## WORK ITEM:
Count the lines in the listing below that contain the word "releaser" and report that number alone.
DATA FOR PROCESSING Block Start
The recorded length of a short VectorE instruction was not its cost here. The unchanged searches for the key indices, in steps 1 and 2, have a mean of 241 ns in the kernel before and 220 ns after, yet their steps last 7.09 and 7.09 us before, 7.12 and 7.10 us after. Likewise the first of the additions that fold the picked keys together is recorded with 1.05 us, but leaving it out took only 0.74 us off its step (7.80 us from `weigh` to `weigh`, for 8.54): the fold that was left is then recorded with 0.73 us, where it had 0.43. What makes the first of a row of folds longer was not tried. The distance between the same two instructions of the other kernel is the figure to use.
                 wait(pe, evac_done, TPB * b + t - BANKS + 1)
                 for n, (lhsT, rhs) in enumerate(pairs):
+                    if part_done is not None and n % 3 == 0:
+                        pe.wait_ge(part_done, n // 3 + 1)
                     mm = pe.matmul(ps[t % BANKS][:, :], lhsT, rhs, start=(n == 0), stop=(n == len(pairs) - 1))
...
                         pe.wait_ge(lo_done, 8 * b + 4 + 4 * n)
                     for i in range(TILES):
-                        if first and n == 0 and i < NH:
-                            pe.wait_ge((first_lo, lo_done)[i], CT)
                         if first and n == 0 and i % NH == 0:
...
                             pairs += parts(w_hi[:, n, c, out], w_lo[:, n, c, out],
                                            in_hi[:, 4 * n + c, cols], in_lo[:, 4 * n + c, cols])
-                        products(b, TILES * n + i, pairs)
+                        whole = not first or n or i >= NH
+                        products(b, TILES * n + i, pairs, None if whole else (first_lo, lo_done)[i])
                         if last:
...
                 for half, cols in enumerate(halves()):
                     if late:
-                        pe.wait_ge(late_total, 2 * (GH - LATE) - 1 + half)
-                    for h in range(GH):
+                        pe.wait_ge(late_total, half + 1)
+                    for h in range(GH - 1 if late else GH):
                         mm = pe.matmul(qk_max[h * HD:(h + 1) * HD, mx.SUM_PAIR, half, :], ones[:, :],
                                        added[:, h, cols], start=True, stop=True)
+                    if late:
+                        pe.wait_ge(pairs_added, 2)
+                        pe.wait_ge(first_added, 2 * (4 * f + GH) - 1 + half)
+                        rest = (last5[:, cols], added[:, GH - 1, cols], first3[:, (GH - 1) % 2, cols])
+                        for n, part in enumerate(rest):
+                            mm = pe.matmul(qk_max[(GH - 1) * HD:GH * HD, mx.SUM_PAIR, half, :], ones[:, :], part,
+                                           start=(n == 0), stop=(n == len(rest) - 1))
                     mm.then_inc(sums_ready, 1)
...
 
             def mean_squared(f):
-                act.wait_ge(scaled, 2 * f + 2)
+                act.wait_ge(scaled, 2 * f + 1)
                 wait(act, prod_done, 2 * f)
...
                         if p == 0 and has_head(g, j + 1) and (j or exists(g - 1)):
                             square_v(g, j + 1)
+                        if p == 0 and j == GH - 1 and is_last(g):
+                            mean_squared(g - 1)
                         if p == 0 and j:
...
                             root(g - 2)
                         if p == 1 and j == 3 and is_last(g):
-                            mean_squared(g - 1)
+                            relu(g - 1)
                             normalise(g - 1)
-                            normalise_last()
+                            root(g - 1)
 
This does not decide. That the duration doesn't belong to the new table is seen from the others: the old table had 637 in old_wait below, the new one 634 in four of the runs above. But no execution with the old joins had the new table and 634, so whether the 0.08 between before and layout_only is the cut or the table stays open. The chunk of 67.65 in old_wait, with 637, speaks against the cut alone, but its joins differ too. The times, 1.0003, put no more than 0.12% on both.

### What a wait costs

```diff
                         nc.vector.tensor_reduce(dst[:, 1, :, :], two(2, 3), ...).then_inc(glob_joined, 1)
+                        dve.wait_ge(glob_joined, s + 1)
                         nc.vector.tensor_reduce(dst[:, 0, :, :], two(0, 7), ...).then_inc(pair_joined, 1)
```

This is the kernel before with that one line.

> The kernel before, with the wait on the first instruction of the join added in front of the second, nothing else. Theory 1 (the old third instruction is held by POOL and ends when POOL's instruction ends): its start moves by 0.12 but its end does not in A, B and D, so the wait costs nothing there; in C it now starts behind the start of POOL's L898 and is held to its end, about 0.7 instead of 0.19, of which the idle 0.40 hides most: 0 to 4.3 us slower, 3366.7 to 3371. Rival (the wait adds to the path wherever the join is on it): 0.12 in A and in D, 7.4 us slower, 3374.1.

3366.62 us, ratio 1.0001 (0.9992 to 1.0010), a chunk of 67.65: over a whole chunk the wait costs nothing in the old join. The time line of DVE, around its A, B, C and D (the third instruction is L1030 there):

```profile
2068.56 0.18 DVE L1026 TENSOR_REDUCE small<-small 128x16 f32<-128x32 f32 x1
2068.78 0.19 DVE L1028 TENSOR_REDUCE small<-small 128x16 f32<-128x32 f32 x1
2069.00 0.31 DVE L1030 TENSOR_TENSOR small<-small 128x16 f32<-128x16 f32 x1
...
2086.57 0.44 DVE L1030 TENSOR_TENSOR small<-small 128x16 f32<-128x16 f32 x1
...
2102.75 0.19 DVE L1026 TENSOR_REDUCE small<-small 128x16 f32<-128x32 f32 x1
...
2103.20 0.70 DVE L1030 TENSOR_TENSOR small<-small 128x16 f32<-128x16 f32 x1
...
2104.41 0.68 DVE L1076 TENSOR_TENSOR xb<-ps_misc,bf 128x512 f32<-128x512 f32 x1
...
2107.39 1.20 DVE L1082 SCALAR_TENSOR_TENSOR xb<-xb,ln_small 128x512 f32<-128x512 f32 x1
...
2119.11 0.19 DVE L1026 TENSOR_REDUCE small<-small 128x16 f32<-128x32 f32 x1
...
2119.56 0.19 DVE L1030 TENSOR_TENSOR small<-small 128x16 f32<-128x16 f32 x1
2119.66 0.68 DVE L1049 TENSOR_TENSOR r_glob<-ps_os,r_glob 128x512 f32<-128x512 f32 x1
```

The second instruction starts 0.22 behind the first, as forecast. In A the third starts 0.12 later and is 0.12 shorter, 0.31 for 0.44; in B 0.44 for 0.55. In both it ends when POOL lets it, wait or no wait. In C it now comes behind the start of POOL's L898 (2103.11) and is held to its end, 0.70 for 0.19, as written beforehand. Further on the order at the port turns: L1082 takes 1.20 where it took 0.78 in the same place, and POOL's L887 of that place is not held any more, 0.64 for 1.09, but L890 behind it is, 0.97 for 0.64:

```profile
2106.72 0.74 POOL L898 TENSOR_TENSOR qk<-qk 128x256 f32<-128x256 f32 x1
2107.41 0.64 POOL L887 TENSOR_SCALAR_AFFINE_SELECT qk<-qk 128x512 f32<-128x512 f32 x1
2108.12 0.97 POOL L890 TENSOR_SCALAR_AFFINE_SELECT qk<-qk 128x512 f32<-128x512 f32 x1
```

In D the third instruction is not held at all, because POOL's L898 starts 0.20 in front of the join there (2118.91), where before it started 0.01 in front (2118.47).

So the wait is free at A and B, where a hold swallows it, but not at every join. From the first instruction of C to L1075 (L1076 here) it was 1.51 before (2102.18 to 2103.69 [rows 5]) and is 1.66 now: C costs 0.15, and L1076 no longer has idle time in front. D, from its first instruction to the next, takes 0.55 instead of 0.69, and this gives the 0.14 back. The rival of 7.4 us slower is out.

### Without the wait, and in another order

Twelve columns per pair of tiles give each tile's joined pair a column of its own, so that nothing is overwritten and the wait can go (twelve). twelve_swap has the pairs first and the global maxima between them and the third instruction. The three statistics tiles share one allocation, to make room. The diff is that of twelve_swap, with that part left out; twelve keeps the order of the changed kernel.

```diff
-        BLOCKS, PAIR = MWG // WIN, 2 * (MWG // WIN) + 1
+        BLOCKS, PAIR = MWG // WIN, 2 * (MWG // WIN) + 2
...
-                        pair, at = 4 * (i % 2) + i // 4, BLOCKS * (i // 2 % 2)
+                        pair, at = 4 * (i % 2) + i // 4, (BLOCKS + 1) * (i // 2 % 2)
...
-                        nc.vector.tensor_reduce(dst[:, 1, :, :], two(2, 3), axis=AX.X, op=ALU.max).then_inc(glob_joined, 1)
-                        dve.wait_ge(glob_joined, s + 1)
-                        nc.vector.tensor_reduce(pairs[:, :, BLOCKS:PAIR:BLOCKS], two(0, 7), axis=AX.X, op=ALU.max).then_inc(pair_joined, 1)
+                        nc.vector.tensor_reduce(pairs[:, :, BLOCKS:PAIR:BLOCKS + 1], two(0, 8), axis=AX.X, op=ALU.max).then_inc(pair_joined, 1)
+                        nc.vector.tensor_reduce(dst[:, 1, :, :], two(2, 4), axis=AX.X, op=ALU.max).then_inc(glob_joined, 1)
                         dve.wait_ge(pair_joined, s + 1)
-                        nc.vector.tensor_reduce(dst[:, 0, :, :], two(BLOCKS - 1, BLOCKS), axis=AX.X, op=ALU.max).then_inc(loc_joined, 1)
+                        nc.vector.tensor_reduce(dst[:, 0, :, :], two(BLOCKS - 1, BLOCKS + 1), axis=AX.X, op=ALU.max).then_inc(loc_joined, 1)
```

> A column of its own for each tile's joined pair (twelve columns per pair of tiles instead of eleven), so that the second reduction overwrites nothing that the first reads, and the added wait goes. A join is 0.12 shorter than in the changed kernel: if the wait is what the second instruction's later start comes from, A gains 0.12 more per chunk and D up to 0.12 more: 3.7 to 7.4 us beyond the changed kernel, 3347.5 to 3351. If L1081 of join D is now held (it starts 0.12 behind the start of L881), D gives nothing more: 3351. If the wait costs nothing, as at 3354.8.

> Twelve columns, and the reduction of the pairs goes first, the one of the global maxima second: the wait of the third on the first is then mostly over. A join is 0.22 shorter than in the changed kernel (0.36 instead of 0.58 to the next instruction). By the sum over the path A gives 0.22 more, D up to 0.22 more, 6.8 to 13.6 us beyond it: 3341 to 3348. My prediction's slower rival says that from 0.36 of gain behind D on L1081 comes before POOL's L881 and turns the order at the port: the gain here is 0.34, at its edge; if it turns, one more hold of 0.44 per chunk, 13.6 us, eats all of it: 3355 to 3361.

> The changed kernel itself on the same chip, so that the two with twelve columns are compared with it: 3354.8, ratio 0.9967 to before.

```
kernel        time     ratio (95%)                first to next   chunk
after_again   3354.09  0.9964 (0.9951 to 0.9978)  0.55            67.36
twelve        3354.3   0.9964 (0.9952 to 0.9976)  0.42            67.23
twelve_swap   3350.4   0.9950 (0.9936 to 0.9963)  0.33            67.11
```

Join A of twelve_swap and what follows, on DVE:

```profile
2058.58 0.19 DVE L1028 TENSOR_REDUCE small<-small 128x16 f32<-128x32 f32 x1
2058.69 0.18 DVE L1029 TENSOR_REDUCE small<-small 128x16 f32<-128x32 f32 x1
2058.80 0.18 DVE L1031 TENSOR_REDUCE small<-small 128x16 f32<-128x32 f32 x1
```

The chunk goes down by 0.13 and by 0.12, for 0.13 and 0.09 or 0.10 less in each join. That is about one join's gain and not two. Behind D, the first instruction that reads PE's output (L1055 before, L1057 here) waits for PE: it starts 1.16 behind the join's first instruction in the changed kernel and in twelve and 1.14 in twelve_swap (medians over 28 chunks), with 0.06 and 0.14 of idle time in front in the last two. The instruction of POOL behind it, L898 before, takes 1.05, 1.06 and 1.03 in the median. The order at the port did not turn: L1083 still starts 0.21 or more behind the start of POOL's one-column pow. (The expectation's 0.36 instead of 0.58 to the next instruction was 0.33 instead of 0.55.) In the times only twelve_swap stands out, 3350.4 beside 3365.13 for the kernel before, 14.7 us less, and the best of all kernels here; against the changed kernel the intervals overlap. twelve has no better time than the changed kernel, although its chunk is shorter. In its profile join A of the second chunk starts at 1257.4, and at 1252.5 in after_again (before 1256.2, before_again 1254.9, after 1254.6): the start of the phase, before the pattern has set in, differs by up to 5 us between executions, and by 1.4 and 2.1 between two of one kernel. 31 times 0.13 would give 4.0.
DATA FOR PROCESSING Block End
DATA FOR PROCESSING Block Start
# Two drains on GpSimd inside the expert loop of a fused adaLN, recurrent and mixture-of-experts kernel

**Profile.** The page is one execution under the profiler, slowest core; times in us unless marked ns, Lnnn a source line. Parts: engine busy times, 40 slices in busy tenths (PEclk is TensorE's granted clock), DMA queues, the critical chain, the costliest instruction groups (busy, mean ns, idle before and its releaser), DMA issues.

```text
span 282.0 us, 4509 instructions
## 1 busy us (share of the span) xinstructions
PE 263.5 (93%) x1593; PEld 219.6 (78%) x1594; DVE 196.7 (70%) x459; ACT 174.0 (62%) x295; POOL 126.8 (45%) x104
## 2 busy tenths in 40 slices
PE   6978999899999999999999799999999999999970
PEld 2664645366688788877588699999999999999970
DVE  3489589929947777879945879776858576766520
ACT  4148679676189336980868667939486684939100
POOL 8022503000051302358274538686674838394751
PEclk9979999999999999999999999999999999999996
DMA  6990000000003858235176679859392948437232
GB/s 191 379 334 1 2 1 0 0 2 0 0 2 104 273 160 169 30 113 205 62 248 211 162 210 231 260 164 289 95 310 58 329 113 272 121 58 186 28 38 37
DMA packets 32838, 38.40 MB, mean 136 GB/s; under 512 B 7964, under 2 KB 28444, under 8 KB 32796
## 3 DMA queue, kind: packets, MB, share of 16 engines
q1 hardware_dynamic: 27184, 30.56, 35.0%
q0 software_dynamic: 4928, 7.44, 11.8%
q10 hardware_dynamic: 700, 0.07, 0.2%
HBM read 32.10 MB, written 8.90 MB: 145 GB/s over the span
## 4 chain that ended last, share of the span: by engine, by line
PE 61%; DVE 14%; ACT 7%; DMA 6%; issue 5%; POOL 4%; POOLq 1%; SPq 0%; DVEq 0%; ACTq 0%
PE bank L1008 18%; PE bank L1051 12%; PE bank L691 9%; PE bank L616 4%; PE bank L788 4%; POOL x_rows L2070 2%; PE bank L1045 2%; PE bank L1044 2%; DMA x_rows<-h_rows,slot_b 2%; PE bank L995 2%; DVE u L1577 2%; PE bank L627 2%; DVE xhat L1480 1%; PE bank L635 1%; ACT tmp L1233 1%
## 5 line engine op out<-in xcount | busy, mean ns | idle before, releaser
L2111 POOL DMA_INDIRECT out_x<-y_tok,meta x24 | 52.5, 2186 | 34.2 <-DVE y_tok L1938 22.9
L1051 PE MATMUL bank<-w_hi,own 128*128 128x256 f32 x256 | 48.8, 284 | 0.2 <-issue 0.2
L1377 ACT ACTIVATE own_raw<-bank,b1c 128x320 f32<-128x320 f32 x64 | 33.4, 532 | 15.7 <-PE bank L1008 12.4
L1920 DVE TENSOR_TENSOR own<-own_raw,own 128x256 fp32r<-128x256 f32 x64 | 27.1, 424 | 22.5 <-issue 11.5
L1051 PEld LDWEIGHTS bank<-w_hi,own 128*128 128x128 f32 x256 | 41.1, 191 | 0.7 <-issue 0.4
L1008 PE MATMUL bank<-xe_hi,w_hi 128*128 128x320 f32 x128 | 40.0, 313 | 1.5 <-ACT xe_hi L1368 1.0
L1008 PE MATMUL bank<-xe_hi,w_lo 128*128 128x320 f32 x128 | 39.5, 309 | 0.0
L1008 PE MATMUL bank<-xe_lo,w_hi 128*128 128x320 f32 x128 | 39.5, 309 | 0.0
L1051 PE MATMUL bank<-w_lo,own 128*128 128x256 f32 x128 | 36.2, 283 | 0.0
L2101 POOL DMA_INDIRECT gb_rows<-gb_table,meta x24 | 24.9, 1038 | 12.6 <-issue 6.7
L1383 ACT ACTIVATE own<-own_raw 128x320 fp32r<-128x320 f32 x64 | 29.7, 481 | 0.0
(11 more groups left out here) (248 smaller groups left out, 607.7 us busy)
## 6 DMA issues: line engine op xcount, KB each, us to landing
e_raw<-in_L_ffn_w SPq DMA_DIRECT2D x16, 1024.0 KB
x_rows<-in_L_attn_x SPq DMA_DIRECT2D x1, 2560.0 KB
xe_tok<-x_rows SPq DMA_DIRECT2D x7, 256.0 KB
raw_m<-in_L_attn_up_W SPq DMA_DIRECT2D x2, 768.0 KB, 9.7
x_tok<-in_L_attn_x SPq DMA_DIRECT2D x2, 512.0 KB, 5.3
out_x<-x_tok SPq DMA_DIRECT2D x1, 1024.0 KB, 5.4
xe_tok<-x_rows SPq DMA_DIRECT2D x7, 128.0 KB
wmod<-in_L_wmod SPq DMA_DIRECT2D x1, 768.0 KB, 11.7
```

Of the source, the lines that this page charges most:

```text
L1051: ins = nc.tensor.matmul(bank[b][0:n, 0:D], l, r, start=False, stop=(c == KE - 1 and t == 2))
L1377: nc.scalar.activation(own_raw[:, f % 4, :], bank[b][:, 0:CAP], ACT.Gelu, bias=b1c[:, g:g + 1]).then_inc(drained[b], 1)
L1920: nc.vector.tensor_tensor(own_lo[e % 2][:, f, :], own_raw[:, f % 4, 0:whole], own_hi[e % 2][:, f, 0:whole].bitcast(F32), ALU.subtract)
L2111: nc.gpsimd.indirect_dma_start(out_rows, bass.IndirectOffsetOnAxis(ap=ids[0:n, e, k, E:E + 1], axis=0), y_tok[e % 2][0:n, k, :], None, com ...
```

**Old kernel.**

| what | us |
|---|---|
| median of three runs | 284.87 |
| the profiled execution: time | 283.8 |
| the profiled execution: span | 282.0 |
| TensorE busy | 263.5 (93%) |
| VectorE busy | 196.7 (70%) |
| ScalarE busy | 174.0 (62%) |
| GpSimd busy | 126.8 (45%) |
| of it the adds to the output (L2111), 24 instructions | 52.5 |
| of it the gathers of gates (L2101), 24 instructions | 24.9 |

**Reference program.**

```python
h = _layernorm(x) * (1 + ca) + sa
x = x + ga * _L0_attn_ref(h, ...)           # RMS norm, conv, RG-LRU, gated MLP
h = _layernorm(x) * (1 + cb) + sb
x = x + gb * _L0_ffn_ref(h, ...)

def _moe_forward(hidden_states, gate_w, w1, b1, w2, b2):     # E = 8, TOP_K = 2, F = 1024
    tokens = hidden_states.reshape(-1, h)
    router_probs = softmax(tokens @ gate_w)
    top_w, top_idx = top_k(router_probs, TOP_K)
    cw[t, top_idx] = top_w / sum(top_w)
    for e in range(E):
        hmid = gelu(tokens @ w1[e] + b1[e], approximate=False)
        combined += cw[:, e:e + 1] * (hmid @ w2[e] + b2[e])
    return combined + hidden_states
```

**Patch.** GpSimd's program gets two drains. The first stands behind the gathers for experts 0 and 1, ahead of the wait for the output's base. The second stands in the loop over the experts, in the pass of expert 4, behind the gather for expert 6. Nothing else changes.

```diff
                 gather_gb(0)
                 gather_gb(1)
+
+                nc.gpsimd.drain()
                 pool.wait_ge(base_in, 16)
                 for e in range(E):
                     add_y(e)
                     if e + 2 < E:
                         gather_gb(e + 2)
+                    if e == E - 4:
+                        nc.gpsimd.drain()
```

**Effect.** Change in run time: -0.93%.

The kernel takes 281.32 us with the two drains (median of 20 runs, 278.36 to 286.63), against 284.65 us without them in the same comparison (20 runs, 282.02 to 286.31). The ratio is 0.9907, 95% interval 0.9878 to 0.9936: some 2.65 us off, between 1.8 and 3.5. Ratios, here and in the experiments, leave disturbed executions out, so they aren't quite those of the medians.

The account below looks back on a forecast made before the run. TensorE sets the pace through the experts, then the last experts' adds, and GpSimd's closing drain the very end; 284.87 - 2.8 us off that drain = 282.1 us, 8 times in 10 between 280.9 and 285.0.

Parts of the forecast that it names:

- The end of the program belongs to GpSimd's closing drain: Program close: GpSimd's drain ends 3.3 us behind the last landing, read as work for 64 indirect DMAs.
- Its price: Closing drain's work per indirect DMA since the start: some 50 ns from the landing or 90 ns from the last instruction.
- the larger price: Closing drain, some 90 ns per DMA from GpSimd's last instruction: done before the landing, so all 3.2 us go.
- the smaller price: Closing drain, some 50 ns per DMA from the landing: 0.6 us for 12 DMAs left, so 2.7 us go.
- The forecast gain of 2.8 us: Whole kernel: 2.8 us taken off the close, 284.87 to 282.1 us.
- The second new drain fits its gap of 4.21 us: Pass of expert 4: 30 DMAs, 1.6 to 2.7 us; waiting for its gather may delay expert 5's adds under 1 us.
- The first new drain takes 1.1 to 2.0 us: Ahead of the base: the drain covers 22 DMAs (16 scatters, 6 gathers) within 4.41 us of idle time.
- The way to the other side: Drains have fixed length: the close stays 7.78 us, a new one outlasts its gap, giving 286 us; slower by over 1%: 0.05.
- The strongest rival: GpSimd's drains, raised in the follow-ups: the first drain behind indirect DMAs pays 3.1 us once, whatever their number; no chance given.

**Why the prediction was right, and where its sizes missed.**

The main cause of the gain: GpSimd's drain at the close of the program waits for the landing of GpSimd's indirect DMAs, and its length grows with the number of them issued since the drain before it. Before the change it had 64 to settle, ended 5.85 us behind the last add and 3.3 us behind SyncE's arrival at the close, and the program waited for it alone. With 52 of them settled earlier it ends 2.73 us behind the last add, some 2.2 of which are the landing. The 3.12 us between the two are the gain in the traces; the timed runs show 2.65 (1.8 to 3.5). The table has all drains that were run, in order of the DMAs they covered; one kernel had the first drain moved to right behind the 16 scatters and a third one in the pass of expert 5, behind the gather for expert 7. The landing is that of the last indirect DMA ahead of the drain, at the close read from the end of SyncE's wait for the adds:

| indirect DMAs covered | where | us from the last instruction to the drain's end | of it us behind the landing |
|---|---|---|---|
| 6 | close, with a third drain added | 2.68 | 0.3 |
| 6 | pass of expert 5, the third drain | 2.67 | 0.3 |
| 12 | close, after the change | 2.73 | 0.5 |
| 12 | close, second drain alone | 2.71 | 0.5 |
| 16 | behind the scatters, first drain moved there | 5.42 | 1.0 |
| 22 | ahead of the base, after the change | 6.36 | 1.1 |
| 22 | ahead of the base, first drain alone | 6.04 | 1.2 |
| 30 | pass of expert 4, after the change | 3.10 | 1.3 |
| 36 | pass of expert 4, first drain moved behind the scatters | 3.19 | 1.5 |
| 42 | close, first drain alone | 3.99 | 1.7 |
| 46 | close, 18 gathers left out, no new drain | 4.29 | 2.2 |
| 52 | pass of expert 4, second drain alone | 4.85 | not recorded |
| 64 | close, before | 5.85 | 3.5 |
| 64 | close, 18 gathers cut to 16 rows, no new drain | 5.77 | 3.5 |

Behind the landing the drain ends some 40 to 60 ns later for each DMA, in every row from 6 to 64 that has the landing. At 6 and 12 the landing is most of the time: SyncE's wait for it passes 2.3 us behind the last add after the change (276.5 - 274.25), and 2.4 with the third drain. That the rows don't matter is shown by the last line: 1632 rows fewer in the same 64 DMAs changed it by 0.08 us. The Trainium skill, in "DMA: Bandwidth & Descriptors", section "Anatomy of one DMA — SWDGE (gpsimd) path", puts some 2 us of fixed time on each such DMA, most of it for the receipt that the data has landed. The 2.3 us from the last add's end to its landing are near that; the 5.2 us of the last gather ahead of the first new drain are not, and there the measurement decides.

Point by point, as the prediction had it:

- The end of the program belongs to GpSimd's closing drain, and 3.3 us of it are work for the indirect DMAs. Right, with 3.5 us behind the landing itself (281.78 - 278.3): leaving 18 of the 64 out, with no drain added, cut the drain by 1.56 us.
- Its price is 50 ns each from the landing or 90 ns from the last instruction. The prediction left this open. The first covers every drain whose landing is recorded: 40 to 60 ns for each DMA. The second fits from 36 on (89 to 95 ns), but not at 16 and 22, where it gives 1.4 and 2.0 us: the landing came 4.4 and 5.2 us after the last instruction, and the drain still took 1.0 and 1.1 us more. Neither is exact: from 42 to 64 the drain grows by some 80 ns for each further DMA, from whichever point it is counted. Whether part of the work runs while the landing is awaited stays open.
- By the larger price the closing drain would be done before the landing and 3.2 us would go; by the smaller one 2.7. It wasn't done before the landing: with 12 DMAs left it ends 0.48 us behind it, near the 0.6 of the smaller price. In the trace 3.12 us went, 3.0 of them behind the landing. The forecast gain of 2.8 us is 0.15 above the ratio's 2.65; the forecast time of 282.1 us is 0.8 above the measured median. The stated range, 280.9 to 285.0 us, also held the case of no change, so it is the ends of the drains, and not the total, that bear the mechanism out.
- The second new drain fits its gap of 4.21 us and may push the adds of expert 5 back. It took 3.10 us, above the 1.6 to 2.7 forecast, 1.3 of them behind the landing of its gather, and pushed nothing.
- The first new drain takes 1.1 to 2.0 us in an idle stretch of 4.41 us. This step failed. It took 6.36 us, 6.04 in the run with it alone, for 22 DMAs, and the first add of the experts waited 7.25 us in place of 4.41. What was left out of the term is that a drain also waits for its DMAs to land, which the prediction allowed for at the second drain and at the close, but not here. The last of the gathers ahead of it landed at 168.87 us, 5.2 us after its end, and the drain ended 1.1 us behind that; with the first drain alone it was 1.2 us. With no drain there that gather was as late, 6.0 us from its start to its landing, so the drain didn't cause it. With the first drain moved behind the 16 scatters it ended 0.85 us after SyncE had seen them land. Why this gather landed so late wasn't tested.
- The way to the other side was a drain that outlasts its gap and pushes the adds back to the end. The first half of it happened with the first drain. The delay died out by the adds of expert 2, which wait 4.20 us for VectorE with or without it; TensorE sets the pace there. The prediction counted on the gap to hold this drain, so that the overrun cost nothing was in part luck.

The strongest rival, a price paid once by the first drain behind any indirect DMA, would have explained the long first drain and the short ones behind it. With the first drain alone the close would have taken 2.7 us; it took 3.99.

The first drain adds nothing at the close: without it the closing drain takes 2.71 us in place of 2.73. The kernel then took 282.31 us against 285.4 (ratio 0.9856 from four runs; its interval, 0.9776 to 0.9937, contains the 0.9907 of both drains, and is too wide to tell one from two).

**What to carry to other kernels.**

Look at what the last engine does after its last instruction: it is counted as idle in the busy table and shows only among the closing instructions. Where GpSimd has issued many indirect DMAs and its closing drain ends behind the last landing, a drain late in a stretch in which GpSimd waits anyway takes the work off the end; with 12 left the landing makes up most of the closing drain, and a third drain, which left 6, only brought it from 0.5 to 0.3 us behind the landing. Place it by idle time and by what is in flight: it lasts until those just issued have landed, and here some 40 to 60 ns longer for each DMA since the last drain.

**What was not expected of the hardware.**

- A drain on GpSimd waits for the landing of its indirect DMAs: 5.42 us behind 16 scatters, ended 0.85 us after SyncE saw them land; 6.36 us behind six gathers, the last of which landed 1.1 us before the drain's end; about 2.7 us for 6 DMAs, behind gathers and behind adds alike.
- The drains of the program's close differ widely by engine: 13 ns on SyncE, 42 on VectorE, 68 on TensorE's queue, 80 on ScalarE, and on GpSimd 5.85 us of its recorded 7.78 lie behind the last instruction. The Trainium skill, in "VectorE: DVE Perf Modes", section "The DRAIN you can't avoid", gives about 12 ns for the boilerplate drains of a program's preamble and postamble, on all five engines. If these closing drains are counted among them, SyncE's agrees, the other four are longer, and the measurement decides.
DATA FOR PROCESSING Block End
## EXERCISE SOLUTION:
2